Il est noir de jais, sept fois la masse du soleil, et il traverse la galaxie de la Voie lactée à 5 000 années-lumière à une vitesse de plus de 150 000 kilomètres par heure. Réponse : Un trou noir à la dérive, détecté par le télescope spatial Hubble.
Il est bien connu qu’il existe un trou noir supermassif au cœur de la Voie lactée. Mais dispersés dans toute la galaxie en forme de disque, il doit également y en avoir de nombreux plus petits et plus légers – les restes sombres d’étoiles massives qui ont explosé à la fin de leur vie.
Jusqu’à présent, de tels trous noirs stellaires n’ont été découverts que lorsqu’une étoile ordinaire les orbite. Le trou noir aspire alors le gaz de l’étoile ; ce gaz est extrêmement chauffé avant de tomber dedans, et les rayons X qui en résultent trahissent la présence du trou noir. Mais les trous noirs qui traversent la vie « seuls » doivent être énormément plus nombreux. On estime qu’il y en a environ une centaine de millions. Du moins, selon les théories actuelles sur le parcours de vie des étoiles.

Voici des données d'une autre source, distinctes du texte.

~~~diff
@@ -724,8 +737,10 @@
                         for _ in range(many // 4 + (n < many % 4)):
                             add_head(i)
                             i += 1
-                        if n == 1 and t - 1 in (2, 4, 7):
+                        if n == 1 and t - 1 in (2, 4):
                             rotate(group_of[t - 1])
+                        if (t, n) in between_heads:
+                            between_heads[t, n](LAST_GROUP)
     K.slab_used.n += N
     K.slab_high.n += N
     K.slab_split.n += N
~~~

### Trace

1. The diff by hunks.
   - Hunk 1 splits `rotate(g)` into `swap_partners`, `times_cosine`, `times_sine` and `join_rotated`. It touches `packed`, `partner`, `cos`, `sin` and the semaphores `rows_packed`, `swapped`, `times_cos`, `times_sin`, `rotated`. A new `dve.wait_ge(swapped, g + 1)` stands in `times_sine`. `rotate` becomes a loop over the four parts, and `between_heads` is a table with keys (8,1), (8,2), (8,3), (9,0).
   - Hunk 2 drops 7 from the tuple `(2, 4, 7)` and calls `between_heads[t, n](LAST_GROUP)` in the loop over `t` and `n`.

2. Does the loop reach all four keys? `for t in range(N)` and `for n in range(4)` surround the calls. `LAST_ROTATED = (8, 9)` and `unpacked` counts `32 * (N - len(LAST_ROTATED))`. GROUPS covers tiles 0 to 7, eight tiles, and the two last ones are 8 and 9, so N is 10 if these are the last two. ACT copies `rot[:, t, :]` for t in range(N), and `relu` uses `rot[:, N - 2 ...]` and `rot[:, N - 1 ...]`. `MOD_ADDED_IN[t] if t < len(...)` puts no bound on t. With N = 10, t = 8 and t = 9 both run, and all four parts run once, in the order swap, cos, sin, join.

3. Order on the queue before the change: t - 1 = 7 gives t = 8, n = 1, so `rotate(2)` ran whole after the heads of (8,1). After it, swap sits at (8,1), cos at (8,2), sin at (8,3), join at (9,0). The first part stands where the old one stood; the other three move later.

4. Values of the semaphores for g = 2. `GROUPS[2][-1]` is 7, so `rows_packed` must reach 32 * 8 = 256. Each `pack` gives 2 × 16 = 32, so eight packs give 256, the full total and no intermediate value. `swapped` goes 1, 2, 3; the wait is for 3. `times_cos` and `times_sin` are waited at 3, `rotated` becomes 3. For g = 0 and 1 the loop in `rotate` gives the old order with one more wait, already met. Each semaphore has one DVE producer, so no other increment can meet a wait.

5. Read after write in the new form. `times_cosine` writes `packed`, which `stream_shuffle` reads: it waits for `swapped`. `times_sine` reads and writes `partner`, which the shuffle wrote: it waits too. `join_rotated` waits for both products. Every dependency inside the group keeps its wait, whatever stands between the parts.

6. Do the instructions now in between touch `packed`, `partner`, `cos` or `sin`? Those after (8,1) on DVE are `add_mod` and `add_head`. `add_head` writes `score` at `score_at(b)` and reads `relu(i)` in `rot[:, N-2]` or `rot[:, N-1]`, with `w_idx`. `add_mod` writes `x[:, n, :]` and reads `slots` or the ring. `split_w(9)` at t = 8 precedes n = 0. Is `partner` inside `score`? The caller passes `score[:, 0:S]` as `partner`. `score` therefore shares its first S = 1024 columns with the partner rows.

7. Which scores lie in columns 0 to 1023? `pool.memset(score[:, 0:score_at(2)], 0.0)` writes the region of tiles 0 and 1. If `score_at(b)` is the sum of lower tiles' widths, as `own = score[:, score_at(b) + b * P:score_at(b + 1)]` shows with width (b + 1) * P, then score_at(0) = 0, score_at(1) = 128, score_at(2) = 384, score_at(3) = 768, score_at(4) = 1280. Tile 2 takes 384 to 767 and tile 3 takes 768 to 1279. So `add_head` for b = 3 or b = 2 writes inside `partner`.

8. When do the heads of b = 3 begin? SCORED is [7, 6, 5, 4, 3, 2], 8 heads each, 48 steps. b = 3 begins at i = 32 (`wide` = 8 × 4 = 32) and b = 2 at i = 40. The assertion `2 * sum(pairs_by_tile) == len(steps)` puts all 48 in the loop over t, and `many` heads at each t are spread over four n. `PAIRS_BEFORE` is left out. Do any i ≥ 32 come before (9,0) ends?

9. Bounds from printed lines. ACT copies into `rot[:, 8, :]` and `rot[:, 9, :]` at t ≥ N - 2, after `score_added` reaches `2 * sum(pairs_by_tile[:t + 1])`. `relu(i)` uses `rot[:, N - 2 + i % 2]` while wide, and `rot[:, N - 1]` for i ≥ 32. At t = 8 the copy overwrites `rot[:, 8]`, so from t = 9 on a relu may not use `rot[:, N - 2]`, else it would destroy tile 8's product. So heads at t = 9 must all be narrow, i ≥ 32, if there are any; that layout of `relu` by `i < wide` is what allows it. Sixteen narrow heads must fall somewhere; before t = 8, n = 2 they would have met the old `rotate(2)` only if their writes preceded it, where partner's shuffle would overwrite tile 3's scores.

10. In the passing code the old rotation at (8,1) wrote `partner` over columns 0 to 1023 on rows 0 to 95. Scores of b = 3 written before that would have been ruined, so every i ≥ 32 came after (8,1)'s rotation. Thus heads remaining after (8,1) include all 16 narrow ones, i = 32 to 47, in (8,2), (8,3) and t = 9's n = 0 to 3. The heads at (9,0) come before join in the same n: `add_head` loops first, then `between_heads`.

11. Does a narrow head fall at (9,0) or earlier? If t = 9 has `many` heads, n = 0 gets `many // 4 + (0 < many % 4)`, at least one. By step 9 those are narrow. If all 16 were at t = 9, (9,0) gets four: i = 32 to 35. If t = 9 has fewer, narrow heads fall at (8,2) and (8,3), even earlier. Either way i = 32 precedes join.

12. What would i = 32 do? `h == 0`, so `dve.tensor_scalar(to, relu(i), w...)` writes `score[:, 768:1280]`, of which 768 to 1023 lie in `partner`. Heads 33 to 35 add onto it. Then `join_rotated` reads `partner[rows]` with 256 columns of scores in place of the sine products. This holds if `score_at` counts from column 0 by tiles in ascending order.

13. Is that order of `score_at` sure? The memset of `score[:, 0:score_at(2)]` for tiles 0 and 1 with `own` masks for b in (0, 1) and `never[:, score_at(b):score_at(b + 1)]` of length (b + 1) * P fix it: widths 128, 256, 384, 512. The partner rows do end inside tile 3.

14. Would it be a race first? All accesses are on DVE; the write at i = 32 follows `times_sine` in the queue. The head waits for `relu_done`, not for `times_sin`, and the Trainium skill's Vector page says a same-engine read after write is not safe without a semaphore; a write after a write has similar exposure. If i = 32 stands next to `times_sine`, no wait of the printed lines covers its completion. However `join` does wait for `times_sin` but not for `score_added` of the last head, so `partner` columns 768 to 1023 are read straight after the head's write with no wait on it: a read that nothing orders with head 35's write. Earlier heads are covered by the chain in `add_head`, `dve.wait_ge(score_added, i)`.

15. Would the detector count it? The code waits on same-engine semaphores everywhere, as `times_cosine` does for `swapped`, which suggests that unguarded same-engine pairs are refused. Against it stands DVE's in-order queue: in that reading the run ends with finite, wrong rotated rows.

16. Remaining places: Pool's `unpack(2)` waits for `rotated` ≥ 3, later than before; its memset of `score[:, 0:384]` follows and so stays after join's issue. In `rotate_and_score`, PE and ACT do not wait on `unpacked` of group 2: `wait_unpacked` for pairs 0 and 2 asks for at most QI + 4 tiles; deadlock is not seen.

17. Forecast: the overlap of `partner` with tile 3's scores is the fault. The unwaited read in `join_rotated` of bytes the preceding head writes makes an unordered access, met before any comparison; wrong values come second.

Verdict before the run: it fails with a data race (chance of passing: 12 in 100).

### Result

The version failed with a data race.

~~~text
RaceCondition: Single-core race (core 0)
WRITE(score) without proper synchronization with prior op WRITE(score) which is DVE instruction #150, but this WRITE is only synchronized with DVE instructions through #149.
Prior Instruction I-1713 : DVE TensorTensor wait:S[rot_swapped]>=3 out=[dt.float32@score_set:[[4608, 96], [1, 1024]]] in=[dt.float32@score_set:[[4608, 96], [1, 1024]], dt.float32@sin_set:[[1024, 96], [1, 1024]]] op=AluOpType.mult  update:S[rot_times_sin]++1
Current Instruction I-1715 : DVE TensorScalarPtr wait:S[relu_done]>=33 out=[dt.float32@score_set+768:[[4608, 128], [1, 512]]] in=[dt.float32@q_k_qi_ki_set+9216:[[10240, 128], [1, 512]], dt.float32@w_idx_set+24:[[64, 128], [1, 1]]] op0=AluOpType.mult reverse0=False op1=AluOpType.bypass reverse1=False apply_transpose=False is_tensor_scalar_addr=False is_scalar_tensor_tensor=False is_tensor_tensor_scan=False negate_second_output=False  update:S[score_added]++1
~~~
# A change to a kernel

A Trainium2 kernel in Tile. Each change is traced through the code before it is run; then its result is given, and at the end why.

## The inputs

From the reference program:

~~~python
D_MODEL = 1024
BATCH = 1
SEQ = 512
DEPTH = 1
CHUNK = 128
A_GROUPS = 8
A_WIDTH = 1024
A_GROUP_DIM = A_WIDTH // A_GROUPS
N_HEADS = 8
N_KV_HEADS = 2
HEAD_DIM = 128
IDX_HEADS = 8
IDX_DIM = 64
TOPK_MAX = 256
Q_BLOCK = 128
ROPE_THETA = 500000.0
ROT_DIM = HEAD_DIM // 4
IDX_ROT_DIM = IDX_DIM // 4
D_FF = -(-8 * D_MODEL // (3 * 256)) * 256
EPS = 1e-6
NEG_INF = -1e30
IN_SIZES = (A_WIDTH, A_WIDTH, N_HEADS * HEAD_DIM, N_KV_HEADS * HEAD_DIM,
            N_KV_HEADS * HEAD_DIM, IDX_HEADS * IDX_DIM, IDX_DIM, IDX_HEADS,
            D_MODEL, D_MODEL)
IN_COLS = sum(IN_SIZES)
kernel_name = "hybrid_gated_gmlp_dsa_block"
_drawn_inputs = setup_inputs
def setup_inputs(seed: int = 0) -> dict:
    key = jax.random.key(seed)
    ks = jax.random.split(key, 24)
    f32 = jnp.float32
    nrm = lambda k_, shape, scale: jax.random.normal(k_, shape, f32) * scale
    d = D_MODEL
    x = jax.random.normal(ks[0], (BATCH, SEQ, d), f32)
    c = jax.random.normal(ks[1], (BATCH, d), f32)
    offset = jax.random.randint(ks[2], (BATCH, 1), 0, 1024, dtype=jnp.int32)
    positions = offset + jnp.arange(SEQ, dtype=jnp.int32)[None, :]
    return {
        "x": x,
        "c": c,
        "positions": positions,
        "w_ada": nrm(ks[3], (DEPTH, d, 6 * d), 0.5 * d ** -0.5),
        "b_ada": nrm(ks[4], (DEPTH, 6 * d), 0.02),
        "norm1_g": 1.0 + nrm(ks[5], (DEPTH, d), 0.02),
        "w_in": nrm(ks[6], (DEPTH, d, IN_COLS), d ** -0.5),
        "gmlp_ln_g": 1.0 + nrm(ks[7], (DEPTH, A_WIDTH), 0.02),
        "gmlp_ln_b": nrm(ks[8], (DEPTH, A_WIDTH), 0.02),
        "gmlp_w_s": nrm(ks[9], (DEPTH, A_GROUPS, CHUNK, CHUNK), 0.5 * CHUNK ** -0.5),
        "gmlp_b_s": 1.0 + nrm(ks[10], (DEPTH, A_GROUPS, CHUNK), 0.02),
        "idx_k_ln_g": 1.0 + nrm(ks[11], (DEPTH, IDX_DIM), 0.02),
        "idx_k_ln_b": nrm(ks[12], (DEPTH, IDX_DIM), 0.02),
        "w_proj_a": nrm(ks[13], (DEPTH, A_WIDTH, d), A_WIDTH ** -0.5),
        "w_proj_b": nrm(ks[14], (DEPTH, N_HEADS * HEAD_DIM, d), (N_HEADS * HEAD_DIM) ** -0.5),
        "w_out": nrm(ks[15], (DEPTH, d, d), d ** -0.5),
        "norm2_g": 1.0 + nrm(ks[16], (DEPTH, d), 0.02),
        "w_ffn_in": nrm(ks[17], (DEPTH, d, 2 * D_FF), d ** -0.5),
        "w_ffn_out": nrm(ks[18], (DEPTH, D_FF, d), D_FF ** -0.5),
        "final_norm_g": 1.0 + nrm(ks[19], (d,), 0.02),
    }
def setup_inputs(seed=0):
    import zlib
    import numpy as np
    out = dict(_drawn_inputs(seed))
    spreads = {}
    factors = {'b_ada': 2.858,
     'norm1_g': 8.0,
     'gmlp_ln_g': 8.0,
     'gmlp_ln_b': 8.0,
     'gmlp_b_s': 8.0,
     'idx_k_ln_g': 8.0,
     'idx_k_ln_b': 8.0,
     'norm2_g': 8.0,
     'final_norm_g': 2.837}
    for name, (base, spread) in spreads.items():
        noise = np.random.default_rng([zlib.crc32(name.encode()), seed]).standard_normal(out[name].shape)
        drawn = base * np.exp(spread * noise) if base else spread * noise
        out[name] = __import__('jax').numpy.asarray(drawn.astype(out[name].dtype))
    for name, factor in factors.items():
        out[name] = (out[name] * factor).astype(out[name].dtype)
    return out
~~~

«Il est très important de trouver ces trous noirs singuliers, afin de tester et de développer davantage notre compréhension de l’évolution stellaire», déclare Nathalie Degenaar (Université d’Amsterdam). Ceci a maintenant été réalisé pour la première fois avec le télescope Hubble.
Lentille de gravité
La découverte, par deux équipes indépendantes d’astronomes américains, a été rendue possible parce qu’un trou noir déforme légèrement l’espace environnant avec sa gravité. La lumière d’une étoile lointaine, à grande distance derrière le trou noir, est donc légèrement déviée et aussi amplifiée – le trou noir agit comme une lentille gravitationnelle. En mesurant les déviations de la lumière de l’étoile d’arrière-plan, vous pouvez déterminer les propriétés du trou noir.
Cela peut être comparé à une petite bosse dans une vitre. Vous voyez comment le monde extérieur est localement déformé en conséquence, et de ces déformations vous déduisez les propriétés de la bulle de verre.
Selon Degenaar, cette technique de “microlentille” est le seul moyen de trouver des trous noirs solitaires. “La méthode est robuste”, dit-elle, “mais faire les bonnes observations est très difficile.” Hubble a mesuré une étoile très faible à près de 20 000 années-lumière. Pendant neuf mois, cette étoile a été légèrement plus brillante que d’habitude, et sa position dans le ciel a changé d’un millième de seconde d’arc, ce qui équivaut à l’épaisseur d’un cheveu humain à une distance de dix kilomètres.
Les astronomes du Space Telescope Science Institute ont déduit la distance, la masse et la vitesse de l’objet sombre au premier plan qui agissait comme une lentille gravitationnelle – ils disent un trou noir se déplaçant rapidement environ sept fois la masse du Soleil. Des collègues de l’Université de Californie à Berkeley ont proposé une masse un peu plus petite, mais n’excluent pas la possibilité qu’il s’agisse d’un trou noir solitaire. Les deux groupes de recherche ont publié leurs analyses dans The Astrophysical Journal.
De nombreux autres trous noirs errants seront sans aucun doute découverts à l’avenir, notamment par le télescope spatial romain Nancy Grace en construction. Heureusement, ils ne présentent aucun danger pour la Terre : même si la galaxie de la Voie lactée en contient bien une centaine de millions, le trou noir le plus proche est encore à une centaine d’années-lumière de nous.